Since this was an issue encountered other times in the past, the customer had already taken a reactive approach, trying to improve maintenance by switching from a fix when fail policy-whose purpose is only corrective-to a preventive one, based on planning the interventions to be addressed to avoid the occurrence of failures. However, despite the decrease in the number of damages suffered by the plant, the limitations found by this change were mainly on the economic side of the business. In other words, planned stops to act on machinery and prevent breakdowns continued to affect costs, making them excessive and difficult to sustain.

Hence the management's decision to turn to the Automate team for the purpose of defining and developing in synergy a predictive maintenance project thanks to which it would significantly improve the management of machinery with a strong focus on cost containment and at the same time ensuring full production uptime and above all reduction of risks such as to produce negative consequences for the business. 

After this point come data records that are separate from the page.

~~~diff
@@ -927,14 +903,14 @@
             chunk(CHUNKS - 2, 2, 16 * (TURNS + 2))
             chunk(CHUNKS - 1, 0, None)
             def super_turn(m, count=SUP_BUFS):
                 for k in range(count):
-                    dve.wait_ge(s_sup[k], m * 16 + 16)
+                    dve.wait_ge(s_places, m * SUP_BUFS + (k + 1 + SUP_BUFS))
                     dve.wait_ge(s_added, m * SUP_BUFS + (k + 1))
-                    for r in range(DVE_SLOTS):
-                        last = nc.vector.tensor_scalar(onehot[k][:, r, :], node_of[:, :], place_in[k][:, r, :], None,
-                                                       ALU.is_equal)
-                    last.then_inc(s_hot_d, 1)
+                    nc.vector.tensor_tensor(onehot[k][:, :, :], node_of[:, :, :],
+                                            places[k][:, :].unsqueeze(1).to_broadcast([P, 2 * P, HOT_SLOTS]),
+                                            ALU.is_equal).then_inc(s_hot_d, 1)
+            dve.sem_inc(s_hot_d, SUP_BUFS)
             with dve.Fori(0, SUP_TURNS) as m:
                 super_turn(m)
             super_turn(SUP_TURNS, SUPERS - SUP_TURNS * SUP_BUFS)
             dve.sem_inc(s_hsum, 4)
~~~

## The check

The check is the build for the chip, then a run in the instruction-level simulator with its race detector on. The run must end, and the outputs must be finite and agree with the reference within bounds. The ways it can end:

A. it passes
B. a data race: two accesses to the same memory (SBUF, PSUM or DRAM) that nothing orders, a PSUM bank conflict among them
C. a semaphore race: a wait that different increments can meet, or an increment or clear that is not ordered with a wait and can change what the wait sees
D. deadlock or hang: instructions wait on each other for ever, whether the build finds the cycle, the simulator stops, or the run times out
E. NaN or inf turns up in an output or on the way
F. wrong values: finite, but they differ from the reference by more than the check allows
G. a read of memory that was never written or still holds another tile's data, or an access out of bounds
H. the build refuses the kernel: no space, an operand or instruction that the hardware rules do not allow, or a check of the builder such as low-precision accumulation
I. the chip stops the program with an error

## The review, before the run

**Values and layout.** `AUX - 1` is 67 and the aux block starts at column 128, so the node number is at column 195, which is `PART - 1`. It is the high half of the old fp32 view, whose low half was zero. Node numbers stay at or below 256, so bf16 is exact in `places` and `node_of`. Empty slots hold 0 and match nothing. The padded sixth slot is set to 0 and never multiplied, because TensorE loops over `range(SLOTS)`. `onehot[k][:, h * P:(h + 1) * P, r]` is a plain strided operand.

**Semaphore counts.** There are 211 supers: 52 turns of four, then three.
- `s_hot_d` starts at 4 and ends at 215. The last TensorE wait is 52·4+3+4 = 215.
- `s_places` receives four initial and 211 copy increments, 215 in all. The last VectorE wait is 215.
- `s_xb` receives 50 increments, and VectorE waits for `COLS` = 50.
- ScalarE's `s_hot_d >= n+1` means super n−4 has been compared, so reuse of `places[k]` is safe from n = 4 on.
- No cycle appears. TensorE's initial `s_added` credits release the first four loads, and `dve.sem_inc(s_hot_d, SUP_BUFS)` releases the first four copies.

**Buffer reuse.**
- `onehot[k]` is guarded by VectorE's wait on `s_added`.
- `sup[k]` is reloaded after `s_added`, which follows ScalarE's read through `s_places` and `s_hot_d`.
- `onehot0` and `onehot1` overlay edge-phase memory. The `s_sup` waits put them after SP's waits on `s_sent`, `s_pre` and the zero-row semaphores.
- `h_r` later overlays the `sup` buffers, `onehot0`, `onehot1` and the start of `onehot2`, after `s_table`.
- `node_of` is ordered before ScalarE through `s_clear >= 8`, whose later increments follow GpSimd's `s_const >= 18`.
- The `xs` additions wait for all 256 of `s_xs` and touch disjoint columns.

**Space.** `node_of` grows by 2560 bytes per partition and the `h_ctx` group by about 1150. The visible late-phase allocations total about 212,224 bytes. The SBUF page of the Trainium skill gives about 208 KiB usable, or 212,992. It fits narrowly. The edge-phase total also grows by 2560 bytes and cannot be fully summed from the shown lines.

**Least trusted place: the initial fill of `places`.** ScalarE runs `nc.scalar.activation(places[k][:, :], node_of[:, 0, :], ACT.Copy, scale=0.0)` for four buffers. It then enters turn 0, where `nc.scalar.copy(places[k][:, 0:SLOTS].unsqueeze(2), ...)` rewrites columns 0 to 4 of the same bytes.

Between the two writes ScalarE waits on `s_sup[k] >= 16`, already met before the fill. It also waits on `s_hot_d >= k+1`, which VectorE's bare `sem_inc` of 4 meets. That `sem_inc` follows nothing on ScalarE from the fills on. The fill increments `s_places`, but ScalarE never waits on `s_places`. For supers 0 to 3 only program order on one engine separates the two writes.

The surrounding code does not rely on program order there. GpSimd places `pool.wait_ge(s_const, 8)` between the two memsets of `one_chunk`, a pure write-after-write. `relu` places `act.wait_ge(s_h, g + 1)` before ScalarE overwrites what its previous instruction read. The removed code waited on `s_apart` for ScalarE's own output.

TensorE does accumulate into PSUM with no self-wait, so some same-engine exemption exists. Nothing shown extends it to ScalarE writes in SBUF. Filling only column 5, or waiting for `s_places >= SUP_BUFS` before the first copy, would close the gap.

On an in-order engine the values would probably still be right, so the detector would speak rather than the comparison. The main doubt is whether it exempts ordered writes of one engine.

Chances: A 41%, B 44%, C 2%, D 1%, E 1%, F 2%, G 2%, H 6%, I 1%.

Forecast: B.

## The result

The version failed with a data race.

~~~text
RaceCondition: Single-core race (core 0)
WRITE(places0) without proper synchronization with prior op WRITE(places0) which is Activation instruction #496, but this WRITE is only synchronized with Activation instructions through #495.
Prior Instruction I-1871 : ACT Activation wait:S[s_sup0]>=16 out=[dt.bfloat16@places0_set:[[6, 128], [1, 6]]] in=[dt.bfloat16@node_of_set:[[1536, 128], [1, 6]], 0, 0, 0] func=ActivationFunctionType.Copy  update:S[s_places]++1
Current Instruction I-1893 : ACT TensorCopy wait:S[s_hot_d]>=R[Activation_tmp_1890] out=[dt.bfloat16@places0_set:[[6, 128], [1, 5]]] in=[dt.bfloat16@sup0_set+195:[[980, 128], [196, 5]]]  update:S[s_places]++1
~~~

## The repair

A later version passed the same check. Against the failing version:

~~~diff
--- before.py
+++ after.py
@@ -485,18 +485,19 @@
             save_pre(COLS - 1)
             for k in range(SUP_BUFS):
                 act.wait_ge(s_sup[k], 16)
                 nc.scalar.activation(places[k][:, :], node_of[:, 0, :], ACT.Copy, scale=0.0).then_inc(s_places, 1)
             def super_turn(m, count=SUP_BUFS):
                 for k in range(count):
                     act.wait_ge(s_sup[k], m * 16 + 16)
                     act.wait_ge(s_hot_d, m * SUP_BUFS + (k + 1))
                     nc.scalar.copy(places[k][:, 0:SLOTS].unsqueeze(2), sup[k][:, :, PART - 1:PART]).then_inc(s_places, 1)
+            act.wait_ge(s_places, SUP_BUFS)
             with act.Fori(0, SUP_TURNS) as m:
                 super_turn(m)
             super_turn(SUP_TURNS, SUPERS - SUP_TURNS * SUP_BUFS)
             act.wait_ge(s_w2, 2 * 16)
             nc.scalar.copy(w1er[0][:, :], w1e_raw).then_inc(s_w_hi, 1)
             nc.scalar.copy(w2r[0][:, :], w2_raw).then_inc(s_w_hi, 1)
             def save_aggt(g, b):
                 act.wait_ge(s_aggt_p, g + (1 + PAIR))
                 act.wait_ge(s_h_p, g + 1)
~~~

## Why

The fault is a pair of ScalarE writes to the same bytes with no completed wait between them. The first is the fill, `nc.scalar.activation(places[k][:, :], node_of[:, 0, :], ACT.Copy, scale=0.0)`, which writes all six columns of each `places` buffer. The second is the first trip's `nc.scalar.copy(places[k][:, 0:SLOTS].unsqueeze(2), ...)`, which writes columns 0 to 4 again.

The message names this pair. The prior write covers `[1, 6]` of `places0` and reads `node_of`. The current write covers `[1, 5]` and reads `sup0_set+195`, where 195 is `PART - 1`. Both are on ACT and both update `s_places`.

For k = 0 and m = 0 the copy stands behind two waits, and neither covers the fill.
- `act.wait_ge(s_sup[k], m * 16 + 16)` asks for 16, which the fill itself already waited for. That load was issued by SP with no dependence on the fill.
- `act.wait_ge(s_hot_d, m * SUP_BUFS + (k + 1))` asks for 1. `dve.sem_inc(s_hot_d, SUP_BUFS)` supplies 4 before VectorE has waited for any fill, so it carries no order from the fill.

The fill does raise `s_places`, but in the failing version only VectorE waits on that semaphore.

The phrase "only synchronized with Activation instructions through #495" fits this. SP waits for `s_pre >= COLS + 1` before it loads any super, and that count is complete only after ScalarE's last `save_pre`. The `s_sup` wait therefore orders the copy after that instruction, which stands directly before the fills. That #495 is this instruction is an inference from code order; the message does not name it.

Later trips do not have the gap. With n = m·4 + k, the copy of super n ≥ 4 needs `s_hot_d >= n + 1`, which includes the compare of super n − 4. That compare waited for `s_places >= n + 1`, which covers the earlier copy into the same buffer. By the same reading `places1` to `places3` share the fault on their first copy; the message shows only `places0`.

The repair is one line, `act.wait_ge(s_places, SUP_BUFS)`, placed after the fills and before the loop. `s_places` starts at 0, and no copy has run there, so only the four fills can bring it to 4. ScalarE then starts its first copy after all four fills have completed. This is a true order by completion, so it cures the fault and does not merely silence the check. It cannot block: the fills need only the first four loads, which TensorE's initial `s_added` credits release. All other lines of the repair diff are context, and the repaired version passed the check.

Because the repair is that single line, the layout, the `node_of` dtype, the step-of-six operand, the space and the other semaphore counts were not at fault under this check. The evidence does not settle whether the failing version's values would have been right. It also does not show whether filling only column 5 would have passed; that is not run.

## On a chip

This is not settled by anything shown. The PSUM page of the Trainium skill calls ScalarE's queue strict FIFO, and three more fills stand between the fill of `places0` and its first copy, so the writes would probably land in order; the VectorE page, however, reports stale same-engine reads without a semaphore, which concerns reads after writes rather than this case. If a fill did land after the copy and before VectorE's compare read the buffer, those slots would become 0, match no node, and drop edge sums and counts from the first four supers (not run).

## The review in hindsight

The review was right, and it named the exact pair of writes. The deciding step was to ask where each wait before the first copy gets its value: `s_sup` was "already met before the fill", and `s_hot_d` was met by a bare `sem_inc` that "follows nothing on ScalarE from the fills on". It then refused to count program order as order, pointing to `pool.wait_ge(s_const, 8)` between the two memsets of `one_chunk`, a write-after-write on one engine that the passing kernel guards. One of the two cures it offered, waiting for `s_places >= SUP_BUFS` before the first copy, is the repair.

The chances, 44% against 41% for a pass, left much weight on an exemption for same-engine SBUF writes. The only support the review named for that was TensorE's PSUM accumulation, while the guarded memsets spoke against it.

The first step in this direction was the company's initiation of a fully autonomous offline data collection prior to the start of the project. This was a smart choice as it was functional in improving the readability of the machinery and categorizing problems encountered over time. In fact, the same data provided a useful base from which to build a quality solution, the value of which derives mainly from the ability to handle complexities of various kinds. On the one hand certainly that of collaboration between different skills, but without forgetting the need - which emerged already during the analysis phase - to consider in parallel the integration of a platform for real-time data collection with existing systems and the implementation of forecasting software and algorithms in order to make them flexible, secure and reliable. In order to achieve this, in addition to the work of selecting the most suitable Data Analysis and Machine Learning methodologies, it was deemed appropriate to involve management in all the choices related to the different project phases, so as to reinforce in parallel the client's awareness and autonomy.

Acting in this way also made it possible to better address the issues that arose during the first moments of analysis and design of the technology architecture. For example, having to respond to a discrepancy of information produced by the data collected by the company - fragmented and not entirely consistent with the dynamics of failures - or the difficulty of imagining in advance the real usefulness of the monitoring system to avoid failures and, above all, to plan the necessary maintenance operations. 

In the first case, the data collected were read by initiating pre-processing and cleaning actions in order to extract value from them, while the planning of implementations was optimized through constant audits, giving the customer the opportunity to immediately appreciate the results achieved. A well-established approach that is still relevant eighteen months after commissioning of the solution, which, by aligning with the different production needs, has an evolutionary nature for which the intervention of the technology partner has been required at different times: to modify the software, add new sensors, assist the staff in learning some specific indications provided by the algorithm or intervene in other areas of the value chain such as, for example, the presses.

The ability to interpret machine behavior, along with a greater understanding of the causes of failure, has enabled the company to date to reduce the number of repairs needed in a year by 20 percent and the average maintenance time by 30 percent.

Of course, this was a gradual process for both management and employees, so that both could embrace the change with awareness, feeling mastery of the new technologies introduced. Therefore, after an initial analysis and ideation phase, the development of the solution followed three phases, respectively inherent to: 

• The integration of the platform for real-time data collection and visualization, aimed at making some complex dynamics accessible and activating an alerting system to control some possible issues.
• The collection of data and the development of the predictive algorithms needed to read them, which in this case made it possible to identify alerts and avoid the recurrence of the malfunction based on the variation of certain quantities from previous experience.
• A further improvement of the Predictive Maintenance method adopted, which proved capable of acting on the three machines by exploiting the information produced in order to predict a type of failure one month in advance. Sufficient time to prevent breakdown and plan maintenance without the risk of hindering production.